YOUR TASK: For the entries that follow, restate word for word the line containing "ins.then_inc(t2_mm, 1)", the line containing "## Trying a fix", and every line that lies between them.

(Collected data)
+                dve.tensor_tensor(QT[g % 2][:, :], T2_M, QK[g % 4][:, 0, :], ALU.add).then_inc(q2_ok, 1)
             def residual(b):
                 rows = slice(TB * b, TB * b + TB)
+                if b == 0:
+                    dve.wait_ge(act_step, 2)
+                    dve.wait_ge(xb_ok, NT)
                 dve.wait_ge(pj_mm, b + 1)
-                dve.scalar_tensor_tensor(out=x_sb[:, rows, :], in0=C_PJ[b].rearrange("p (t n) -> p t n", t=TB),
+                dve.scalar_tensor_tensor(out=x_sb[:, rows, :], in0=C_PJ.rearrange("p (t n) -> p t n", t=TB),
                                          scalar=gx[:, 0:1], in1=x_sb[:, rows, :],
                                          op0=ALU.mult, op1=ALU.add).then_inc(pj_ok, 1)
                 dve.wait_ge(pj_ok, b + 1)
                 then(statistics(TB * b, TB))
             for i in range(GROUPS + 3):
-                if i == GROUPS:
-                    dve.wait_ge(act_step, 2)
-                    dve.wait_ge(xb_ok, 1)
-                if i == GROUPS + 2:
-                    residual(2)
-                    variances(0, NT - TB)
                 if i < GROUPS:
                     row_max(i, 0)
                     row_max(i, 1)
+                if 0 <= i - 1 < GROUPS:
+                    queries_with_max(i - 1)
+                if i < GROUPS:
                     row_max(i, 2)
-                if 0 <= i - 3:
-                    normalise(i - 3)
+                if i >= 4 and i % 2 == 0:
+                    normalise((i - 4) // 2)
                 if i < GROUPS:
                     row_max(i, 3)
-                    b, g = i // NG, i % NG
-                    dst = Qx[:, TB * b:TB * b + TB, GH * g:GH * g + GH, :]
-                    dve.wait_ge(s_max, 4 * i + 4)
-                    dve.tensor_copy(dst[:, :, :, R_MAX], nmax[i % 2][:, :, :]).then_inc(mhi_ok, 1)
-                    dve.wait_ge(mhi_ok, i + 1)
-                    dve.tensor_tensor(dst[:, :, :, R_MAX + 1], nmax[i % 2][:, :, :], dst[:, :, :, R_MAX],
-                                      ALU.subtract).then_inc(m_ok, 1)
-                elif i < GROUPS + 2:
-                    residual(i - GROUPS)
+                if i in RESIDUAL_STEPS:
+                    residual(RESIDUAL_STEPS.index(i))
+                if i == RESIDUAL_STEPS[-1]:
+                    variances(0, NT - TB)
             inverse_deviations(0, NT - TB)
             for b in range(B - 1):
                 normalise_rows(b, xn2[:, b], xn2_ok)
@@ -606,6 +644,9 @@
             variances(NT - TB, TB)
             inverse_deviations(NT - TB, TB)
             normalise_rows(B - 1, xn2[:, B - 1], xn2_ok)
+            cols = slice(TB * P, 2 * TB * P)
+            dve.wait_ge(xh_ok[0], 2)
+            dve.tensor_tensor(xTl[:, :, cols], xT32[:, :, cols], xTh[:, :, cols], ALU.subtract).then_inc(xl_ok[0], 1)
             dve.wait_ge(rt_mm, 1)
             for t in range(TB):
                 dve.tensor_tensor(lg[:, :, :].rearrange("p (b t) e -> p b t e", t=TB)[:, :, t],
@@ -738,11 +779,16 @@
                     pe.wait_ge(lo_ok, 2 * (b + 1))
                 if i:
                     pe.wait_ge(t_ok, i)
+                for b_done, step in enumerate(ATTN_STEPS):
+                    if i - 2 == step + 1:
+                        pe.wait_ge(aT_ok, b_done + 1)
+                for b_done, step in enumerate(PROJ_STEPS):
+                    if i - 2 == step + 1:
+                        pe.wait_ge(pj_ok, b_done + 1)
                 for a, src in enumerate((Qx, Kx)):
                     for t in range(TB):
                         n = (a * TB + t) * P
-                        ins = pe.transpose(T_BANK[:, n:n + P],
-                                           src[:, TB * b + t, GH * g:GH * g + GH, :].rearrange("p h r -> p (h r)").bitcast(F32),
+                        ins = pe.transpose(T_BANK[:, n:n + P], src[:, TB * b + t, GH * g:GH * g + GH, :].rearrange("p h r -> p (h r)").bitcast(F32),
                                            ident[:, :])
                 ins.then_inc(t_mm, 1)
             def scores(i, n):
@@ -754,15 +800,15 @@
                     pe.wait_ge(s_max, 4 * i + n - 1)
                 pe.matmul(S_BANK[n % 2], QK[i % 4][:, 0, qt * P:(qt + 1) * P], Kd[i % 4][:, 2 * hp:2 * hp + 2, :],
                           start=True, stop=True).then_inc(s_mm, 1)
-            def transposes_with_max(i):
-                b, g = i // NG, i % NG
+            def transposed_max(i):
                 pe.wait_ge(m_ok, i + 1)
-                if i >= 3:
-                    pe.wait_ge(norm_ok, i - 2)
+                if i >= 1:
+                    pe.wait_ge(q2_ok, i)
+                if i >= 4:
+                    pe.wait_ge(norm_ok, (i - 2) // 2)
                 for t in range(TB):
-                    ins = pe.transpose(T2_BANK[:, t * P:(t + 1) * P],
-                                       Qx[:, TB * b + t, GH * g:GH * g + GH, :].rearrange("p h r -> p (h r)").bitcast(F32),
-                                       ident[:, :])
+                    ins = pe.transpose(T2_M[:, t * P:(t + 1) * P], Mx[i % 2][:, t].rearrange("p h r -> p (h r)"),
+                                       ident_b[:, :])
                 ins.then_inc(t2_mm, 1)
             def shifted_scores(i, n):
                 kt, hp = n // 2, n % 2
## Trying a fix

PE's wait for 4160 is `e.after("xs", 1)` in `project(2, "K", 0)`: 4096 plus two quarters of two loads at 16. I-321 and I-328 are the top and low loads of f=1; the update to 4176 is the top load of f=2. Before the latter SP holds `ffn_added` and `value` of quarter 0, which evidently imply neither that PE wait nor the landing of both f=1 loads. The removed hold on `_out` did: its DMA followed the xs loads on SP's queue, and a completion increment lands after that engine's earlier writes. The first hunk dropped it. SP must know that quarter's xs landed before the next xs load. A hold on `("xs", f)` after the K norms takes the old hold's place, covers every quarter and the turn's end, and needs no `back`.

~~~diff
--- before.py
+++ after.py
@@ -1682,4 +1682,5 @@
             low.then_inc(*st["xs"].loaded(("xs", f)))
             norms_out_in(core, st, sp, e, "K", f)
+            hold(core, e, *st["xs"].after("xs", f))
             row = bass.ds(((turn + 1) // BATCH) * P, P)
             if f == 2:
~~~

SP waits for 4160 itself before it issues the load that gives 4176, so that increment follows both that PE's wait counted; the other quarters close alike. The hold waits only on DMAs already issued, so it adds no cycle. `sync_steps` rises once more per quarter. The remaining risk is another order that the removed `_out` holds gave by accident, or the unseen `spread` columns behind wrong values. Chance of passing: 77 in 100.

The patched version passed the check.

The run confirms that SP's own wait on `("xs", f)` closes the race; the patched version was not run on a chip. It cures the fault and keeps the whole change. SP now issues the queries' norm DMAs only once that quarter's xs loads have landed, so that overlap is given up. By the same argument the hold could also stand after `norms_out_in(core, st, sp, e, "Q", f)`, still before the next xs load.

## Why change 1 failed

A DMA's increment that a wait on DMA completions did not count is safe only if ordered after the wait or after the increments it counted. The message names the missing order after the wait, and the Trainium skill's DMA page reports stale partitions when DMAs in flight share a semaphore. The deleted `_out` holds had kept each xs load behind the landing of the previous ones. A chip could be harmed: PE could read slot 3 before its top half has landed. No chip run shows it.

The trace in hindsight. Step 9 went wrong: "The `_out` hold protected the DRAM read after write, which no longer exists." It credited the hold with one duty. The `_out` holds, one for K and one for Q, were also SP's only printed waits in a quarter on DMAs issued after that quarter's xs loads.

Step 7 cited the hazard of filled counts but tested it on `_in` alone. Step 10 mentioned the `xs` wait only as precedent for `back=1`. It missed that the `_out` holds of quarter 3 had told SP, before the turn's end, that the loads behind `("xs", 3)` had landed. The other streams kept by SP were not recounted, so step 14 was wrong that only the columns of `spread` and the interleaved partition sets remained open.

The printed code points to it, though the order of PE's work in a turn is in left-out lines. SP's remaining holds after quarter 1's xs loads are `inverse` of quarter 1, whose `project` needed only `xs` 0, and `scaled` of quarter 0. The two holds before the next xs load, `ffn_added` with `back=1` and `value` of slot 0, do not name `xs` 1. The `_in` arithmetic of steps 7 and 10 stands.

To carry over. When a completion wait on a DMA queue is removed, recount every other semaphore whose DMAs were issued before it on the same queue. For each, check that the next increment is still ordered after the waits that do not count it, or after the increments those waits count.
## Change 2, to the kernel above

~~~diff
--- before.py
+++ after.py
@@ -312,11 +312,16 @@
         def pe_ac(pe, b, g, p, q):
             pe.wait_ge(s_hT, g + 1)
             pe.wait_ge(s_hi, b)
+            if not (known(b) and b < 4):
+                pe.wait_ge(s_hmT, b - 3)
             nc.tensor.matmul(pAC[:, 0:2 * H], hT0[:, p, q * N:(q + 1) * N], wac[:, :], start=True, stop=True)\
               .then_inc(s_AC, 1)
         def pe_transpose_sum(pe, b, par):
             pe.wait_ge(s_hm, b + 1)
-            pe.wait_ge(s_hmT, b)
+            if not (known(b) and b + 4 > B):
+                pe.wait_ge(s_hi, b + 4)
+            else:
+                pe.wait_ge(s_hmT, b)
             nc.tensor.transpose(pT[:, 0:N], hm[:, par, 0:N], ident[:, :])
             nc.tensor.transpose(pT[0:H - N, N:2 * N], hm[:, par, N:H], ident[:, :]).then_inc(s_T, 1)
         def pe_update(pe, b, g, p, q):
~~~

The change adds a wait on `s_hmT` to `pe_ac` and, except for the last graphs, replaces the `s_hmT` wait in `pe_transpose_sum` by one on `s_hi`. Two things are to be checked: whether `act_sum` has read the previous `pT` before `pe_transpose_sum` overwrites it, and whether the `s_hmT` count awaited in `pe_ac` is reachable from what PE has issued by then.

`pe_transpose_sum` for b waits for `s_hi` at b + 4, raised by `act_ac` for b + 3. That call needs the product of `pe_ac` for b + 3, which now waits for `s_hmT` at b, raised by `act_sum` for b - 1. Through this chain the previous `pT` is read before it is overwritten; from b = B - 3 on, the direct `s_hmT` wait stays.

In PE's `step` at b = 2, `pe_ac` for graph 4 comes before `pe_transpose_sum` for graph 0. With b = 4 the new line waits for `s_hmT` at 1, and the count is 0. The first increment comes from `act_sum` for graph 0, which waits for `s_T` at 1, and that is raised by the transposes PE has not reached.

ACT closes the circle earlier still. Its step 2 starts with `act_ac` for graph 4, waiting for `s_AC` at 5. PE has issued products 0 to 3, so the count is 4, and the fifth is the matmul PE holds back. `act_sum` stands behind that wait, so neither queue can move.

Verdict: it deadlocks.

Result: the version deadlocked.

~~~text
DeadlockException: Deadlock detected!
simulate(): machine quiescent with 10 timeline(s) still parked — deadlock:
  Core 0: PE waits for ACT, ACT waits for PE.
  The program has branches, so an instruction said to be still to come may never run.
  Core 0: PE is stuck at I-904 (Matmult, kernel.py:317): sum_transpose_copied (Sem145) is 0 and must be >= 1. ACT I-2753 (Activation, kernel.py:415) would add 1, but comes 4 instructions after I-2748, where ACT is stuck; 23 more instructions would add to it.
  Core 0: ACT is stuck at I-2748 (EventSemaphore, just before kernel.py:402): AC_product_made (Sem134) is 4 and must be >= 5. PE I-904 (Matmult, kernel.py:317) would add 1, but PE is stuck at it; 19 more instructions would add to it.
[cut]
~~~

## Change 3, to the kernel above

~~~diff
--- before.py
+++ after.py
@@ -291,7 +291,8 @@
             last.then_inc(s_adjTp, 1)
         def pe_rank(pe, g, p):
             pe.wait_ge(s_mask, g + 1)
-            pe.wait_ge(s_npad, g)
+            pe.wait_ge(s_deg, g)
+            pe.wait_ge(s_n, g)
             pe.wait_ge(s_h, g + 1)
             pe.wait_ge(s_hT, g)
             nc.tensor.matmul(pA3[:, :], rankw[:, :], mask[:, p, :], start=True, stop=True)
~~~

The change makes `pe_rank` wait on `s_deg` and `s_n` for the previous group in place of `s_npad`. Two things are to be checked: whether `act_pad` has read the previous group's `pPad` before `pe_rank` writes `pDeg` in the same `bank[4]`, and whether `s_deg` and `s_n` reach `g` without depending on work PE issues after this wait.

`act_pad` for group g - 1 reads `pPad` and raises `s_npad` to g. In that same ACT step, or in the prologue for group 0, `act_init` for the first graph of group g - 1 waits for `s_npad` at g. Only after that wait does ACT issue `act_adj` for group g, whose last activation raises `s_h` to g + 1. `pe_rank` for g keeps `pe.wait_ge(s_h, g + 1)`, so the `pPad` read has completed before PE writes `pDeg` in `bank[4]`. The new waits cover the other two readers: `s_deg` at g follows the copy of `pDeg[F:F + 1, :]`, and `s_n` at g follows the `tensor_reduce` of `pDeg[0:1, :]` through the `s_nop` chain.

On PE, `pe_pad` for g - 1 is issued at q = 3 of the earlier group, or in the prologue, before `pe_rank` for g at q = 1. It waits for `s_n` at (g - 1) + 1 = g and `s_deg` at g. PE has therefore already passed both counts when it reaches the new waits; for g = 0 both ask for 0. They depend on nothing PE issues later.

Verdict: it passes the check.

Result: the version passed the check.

WRITTEN ANSWER:
                 ins.then_inc(t2_mm, 1)
             def shifted_scores(i, n):
                 kt, hp = n // 2, n % 2
## Trying a fix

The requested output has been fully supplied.